# proving question with integral

• June 1st 2013, 11:43 PM
orir
proving question with integral
f is an integrable no-negative function in [a,b]. i need to prove that if exists point $c\in(a,b)$, so f is continous in $c$ and $f(c)>0$, so $\intop_{a}^{b}f(x)dx>0$
• June 1st 2013, 11:50 PM
orir
Re: proving question with integral
is it correct to prove that way? if exists point c, so maintains: $0
so - rather the integral is negative and the fracture, or the integral is positive and so is the fracture. and, obviously we know the fracture is positive, so we can conclude that the integral is also positive.

can i do that? isn't that correct only when the function is continous?! or maybe because it's given that "f is continous in $c$" it's fine?
• June 2nd 2013, 02:01 AM
ibdutt
Re: proving question with integral
please check if the question has been correctly posted. The reason is the if the function is non negative then the function will have positive values over the interval. That is to say for any c in the given interval f(c) will be positive i.e, f(c) > 0
• June 2nd 2013, 03:36 AM
Plato
Re: proving question with integral
Quote:

Originally Posted by orir
f is an integrable no-negative function in [a,b]. i need to prove that if exists point $c\in(a,b)$, so f is continous in $c$ and $f(c)>0$, so $\intop_{a}^{b}f(x)dx>0$

Because $f$ is continous at $x= c$ you know that $\exists (u,v)\subset (a,b)$ such that $\forall x\in (u,v)\left[ {f(x) > \frac{{f(c)}}{2}} \right]$. WHY?

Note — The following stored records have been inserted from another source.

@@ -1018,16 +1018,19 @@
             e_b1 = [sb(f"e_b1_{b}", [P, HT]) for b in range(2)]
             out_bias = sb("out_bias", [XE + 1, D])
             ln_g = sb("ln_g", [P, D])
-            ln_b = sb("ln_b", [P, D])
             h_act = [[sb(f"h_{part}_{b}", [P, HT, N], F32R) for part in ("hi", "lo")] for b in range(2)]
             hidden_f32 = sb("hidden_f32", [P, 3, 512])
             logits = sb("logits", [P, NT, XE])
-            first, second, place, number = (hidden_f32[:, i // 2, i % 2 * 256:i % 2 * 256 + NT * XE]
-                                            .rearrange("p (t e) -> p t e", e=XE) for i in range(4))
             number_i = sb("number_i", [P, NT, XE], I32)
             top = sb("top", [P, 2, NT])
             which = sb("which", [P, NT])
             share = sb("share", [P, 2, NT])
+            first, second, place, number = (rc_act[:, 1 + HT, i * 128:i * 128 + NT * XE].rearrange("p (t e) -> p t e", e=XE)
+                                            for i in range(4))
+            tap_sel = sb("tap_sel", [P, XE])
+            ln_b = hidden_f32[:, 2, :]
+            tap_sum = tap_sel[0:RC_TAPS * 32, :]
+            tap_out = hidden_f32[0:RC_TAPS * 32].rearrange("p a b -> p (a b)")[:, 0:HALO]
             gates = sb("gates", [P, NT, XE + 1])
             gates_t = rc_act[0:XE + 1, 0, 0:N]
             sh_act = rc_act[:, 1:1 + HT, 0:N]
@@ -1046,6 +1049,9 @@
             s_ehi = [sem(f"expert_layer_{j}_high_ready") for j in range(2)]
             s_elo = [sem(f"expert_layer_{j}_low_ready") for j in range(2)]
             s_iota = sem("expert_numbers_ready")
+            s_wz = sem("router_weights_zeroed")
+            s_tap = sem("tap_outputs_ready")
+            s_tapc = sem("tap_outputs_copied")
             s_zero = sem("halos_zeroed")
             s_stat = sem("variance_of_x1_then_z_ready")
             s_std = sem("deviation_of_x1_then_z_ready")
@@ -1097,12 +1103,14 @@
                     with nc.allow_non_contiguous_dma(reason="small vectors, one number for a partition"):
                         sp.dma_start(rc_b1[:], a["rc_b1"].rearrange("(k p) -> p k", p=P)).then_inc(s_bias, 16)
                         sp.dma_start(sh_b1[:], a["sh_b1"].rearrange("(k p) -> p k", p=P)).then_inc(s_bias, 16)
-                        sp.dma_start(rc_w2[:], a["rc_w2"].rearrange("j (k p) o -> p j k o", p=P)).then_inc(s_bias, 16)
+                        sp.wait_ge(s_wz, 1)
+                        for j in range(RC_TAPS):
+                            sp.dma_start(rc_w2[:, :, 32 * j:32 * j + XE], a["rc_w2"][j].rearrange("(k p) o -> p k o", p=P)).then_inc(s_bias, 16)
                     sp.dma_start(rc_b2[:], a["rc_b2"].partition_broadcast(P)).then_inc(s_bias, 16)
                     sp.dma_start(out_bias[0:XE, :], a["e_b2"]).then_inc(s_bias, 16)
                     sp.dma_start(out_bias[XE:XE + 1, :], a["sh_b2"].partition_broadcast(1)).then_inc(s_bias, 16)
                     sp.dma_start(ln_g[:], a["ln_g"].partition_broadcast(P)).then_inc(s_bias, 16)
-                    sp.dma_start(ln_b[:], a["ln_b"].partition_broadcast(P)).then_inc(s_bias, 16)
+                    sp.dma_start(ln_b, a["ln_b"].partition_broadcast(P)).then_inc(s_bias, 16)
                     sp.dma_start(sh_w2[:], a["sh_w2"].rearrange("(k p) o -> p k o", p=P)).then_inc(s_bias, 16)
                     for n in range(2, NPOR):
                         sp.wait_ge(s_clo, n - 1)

Thus $\int_a^b f = \int_a^u f + \int_u^v f + \int_v^b f \geqslant 0 + \frac{{f(c)}}{2}\left( {v - u} \right) + 0 > 0$
• June 2nd 2013, 03:42 AM
Plato
Re: proving question with integral
Quote:

Originally Posted by ibdutt
please check if the question has been correctly posted. The reason is the if the function is non negative then the function will have positive values over the interval. That is to say for any c in the given interval f(c) will be positive i.e, f(c) > 0

That is in fact not true. If $\forall x\in [a,b]\left[f(x)=0\right]$ then $f$ is non-negative on $[a,b].$
• June 2nd 2013, 04:00 AM
orir
Re: proving question with integral
Quote:

Originally Posted by Plato
Because $f$ is continous at $x= c$ you know that $\exists (u,v)\subset (a,b)$ such that $\forall x\in (u,v)\left[ {f(x) > \frac{{f(c)}}{2}} \right]$. WHY?

Thus $\int_a^b f = \int_a^u f + \int_u^v f + \int_v^b f \geqslant 0 + \frac{{f(c)}}{2}\left( {v - u} \right) + 0 > 0$

i didn't understand why ${f(x) > \frac{{f(c)}}{2}}$, and acctualy all.. :S sorry..
• June 2nd 2013, 04:35 AM
Plato
Re: proving question with integral
Quote:

Originally Posted by orir
i didn't understand why ${f(x) > \frac{{f(c)}}{2}}$, and acctualy all.. :S sorry..

That is the key to this problem. Review your textbooks/notes on continuous functions.

Find a theorem that says: If $f$ is continuous at $x_0$ then there is an open interval about $x_0$ on which $f$ has the same sign as $f(x_0)$.

Now if you cannot find that theorem then prove it. I will not.
• June 2nd 2013, 04:45 AM
orir
Re: proving question with integral
but what about my way... is it not good at all?
• June 2nd 2013, 05:16 AM
Plato
Re: proving question with integral
Quote:

Originally Posted by orir
but what about my way... is it not good at all?

You are trying to use a mean value theorem for integrals.
However, the given conditions are not sufficient to use that.
• June 19th 2013, 11:56 AM
bkarpuz
Re: proving question with integral
The converse is also true, i.e. for a function $f\in C([a,b],[0,\infty))$,
There exists $c\in[a,b]$ such that $f(c)>0$ if and only if $\int_{a}^{b}f(x) \mathrm{d}x>0$.
Proof of sufficiency is given in Plato's Post #4,
and for the proof of necessity, you can use the method of contradiction.